Le nouveau livre d’Emmanuel Carrère, le plus imposant qu’il ait jamais écrit - 630 pages ! -, est à la fois étonnant et familier. Surprenant par son thème qui risque de dérouter certains fans : les premiers temps du christianisme, autour des années 50 après J.-C., traités à la façon d’un péplum à travers deux figures bibliques, le célèbre apôtre Paul de Tarse, converti sur le chemin de Damas, et son compagnon, l’évangéliste Luc, beaucoup moins connu. Livre familier néanmoins parce que, comme il aime le faire, l’écrivain prend encore une fois son sujet "en tenailles" et que la narration a toujours cette allure coulée où l’on ne sent jamais l’effort.
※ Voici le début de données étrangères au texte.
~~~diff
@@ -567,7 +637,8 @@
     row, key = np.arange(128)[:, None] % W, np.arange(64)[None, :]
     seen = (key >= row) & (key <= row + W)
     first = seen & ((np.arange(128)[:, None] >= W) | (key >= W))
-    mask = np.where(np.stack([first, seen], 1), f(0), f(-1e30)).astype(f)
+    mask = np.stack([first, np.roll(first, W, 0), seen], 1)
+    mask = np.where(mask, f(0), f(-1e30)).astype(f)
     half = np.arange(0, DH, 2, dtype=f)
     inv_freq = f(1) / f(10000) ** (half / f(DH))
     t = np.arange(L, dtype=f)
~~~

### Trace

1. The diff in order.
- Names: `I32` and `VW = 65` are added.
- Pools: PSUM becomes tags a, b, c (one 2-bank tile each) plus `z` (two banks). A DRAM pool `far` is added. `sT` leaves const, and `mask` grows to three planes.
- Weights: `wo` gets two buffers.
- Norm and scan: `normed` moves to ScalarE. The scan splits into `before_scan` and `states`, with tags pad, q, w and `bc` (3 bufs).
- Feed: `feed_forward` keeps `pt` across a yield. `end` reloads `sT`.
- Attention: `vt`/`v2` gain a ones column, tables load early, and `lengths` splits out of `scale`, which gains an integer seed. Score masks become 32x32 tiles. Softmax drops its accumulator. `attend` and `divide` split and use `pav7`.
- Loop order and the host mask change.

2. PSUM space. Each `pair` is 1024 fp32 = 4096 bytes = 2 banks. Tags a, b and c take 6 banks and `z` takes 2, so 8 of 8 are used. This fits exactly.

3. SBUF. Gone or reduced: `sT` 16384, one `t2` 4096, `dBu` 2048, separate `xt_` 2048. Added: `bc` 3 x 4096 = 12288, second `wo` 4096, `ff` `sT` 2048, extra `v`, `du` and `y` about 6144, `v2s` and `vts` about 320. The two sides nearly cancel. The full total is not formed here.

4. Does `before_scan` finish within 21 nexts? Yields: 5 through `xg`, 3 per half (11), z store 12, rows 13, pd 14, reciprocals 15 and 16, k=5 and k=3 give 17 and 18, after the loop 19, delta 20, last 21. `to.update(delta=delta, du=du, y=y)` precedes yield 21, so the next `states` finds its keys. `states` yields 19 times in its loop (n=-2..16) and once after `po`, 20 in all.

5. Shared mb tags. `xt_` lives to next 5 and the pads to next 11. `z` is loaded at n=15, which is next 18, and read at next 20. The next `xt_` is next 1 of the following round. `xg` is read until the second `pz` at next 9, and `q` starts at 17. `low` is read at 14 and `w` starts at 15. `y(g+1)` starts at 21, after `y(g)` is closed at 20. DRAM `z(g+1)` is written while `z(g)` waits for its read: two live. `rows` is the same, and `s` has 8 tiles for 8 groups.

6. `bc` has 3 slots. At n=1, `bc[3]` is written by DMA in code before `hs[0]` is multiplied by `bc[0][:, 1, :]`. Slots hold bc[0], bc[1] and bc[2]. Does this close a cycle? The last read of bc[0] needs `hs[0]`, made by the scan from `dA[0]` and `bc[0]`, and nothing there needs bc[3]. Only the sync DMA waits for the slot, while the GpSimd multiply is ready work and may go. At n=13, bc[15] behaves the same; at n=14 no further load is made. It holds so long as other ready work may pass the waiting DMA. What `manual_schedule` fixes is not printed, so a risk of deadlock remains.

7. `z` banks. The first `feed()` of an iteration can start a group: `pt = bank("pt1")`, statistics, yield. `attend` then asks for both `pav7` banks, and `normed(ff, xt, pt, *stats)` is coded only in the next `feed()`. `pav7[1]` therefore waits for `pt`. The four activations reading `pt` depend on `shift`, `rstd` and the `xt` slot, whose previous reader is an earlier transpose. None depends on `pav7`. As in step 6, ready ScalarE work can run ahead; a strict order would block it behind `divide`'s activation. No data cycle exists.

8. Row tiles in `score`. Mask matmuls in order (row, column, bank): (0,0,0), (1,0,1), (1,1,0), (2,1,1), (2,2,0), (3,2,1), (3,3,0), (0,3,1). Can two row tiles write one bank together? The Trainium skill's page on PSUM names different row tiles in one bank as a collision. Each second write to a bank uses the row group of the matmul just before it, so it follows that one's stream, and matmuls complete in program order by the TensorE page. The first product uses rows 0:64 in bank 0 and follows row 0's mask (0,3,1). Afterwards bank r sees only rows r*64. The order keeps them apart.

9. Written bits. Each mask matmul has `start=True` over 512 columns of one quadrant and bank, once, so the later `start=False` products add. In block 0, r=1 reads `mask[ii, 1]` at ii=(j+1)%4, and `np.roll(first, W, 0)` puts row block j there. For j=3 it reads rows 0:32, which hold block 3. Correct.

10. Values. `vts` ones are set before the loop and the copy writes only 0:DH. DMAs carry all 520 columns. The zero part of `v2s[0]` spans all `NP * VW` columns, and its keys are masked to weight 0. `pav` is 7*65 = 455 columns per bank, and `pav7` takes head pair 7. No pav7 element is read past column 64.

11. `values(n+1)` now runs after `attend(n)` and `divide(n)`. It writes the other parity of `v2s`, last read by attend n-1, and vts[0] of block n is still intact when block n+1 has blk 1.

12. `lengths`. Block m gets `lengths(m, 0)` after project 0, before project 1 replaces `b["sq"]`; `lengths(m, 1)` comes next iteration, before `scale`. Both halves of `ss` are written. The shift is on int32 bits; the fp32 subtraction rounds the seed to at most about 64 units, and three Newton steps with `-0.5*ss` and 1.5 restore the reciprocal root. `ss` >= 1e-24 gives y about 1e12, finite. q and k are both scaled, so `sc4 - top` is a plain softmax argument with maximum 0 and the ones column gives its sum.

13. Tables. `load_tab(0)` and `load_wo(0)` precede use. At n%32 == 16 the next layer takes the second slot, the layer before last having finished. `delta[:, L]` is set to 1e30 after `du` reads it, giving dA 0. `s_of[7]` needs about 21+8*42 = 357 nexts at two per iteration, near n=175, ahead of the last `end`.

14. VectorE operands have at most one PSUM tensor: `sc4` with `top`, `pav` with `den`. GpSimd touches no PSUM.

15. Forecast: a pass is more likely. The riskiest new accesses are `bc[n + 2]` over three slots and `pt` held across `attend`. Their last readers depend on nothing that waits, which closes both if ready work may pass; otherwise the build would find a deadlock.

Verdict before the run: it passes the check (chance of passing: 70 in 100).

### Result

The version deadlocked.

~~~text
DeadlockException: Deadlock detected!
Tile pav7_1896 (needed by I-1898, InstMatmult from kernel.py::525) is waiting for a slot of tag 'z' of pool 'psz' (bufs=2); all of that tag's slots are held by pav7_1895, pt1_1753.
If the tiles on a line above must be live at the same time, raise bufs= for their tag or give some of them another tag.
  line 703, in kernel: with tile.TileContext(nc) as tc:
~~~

Et puis les admirateurs de Carrère vont reconnaître la position inaugurée avec Un roman russe qui consiste à s’inclure personnellement dans le récit. En l’occurrence, l’écrivain part ici d’une "crise", d’un accès de foi survenu au début des années 1990 (il était alors au milieu de la trentaine) qui a duré trois ans. A vrai dire, même cette partie autobiographique est déconcertante tant il est difficile d’imaginer l’auteur de Limonov remplir avec ferveur des cahiers de commentaires des versets de l’Evangile selon saint Jean (remisés ensuite pendant quinze ans), assister, au plus aigu de l’épisode mystique, à la messe tous les jours… Bref de se représenter ce Carrère "touché par la grâce" dont le Carrère d’aujourd’hui admet se souvenir avec une certaine gêne…
Le Royaume est donc plein d’entrées, de fils à tirer selon son inclination. On peut y lire l’itinéraire spirituel d’un croyant passager redevenu agnostique, le voyage ponctué de "Je ne sais pas" dans une foi instable. Une plongée dans le Nouveau Testament relu en historien (dans l’esprit d’Ernest Renan qu’il admire), en enquêteur soucieux d’exactitude et en romancier aussi, injectant de la fiction dans les trous de l’histoire, là où les sources manquent, transposant, cherchant des équivalences contemporaines, reconstituant des scènes vieilles de presque deux mille ans avec la volonté qu’elles restent plausibles…
Les plus anciens disciples de l’œuvre verront aussi défiler dans ce livre rétrospectif qui embrasse vingt ans d’écriture tous les livres portés durant cette période, dont l’essai sur Philip K. Dick, Je suis vivant et vous êtes morts, écrit pendant la fameuse crise et paru en 1993. Dans les pas de Carrère, chacun pourra s’interroger sur ce qu’être fidèle veut dire.
Véronique Rossignol
Le Royaume, Emmanuel Carrère, P.O.L, 640 p., 23,90 euros, ISBN : 978-2-8180-2118-7, parution le 4 septembre.